Sometimes, bigger really is better, especially when you’re building spacecraft and you’re dealing with quantities that come per unit area: electromagnetic radiation, atmospheric drag, interstellar hydrogen, whatever.

Want more power from your solar panels? Get solar panels with more area. Want more drag as you’re entering a planetary atmosphere? Get a parachute with bigger area. Want more solar photons to push your solar sail? Bigger sail. Want to reflect more radio waves? Bigger antenna. You get the picture.

Bu there’s a problem: as you make things bigger, you also make them heavier. Heavy is bad. You pay for every kilogram you carry on a rocket, and you pay a lot. (Point of reference: every kilogram of payload costs $4000 on the SpaceX Falcon 9, and that’s on the cheap end of launch vehicles.) So you keep the mass of these big things down by making them thinner. And so these structures start to look like large, thin sheets.

There’s another problem: these structures need to fit inside the rocket for launch. This wouldn’t be an issue if our rockets were super big (so many challenges of space exploration would be resolved if our rockets were arbitrarily big), but they’re not. The biggest rockets we have right now (that would be the Ariane 5 and the Atlas V) can fit things that are no bigger than 5.4 m in diameter. That’s about the distance from the short line to the front wall of a squash court. And if you’ve never played squash, let me tell you that that’s tiny.
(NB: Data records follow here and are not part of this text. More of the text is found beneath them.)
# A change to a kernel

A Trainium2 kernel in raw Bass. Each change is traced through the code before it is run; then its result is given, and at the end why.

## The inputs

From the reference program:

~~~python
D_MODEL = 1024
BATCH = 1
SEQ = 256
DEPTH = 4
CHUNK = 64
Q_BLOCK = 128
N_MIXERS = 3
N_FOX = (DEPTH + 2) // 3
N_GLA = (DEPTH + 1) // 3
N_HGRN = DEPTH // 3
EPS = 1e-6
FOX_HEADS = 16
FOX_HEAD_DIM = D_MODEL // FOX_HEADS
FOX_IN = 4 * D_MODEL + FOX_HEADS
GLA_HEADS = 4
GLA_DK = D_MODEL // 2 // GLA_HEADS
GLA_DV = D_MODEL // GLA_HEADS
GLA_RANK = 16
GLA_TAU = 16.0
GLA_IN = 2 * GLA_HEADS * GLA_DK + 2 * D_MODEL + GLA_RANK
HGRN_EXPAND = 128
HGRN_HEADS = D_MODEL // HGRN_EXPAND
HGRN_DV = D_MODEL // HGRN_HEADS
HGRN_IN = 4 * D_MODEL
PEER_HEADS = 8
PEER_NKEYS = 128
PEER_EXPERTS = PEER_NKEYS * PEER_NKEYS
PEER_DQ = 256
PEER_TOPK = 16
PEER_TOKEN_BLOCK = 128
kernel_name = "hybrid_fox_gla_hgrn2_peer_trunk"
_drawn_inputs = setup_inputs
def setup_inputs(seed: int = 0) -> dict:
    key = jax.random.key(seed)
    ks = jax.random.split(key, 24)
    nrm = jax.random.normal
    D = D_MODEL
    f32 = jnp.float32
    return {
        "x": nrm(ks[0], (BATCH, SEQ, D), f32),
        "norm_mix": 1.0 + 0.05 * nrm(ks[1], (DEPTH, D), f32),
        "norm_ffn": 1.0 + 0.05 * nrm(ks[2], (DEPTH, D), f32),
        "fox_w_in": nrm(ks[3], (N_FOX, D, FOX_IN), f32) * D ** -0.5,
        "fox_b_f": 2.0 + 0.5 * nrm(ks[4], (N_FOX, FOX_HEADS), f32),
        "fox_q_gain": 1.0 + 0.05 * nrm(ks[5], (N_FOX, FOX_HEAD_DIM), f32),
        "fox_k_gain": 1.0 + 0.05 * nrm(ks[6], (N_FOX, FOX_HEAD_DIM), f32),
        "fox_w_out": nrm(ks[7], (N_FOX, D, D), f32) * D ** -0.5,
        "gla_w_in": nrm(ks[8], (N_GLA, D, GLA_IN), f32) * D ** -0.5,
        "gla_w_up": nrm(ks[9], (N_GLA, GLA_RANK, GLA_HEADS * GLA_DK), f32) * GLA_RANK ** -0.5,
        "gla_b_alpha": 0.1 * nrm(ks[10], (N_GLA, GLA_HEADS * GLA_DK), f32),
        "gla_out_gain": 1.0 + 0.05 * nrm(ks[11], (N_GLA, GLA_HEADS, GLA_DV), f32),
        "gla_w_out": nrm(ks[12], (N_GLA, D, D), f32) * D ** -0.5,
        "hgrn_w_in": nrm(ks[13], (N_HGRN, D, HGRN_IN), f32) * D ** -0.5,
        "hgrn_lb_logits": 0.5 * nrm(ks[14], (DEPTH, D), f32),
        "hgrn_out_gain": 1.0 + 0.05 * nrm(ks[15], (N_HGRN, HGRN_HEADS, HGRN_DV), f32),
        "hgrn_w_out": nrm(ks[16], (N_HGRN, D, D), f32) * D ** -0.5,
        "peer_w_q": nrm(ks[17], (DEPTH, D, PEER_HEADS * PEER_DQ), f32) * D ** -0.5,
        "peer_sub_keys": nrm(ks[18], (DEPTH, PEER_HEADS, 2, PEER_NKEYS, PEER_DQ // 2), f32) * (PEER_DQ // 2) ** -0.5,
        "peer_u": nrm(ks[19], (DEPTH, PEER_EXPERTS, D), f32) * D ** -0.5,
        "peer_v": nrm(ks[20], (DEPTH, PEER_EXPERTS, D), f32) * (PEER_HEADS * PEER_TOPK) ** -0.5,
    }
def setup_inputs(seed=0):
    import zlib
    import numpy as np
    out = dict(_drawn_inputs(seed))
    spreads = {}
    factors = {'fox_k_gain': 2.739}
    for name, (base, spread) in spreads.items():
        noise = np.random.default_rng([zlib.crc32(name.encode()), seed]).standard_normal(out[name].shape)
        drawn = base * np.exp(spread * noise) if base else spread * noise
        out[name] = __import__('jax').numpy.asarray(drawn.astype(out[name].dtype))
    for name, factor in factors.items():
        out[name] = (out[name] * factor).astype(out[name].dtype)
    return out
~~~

People figured out the solution a while ago: build jacks-in-the-box (jack-in-the-boxes?) that fold up and compactify for launch, and spring open when in space. An astounding variety of mechanisms have been developed to unfold, inflate, or unfurl these structures. (In the business, these are known as deployable structures.) And as engineers began to think about folding these large thin structures, they discovered one very important thing: it is much easier to package structures along one dimension than to package them along two dimensions.

Let me be more precise: given a sheet of some length and some width, it is almost always easy to stuff it into a box of smaller length but same width. You can wrap up the sheet (like toilet paper, aluminum foil, saran wrap, wrapping paper, paper towels, etc.) or you can accordion fold it (like an accordion). But if the box has smaller length and smaller width than the sheet, well, life gets tricky.

Last year, my fellow researchers and I came up with a way of compactifying large thin sheets by first accordion folding, and then wrapping them. Now this may seem like an obvious thing to do, but if you actually try and do this with standard creases, you’ll run into issues: the sheets will crumple and buckle along the crease lines as you wrap. We use very non-standard folds that allow for some sliding along the fold line, and with these folds, we can package sheets very tightly and without this crumpling. (For more details, check out our paper on the subject.)

Once packaged, we need to make sure we can unpackage these sheets in a controlled way. (Obviously, when you’re unpacking these sheets in space, you don’t want things flying around chaotically.) The video below shows one of our deployment tests of these sheets (or membranes) that has been packaged using our new method.

Our plan is continue developing methods like these for different classes of structures, but it’s heartening to note that our ideas work for simple sheets at small scales.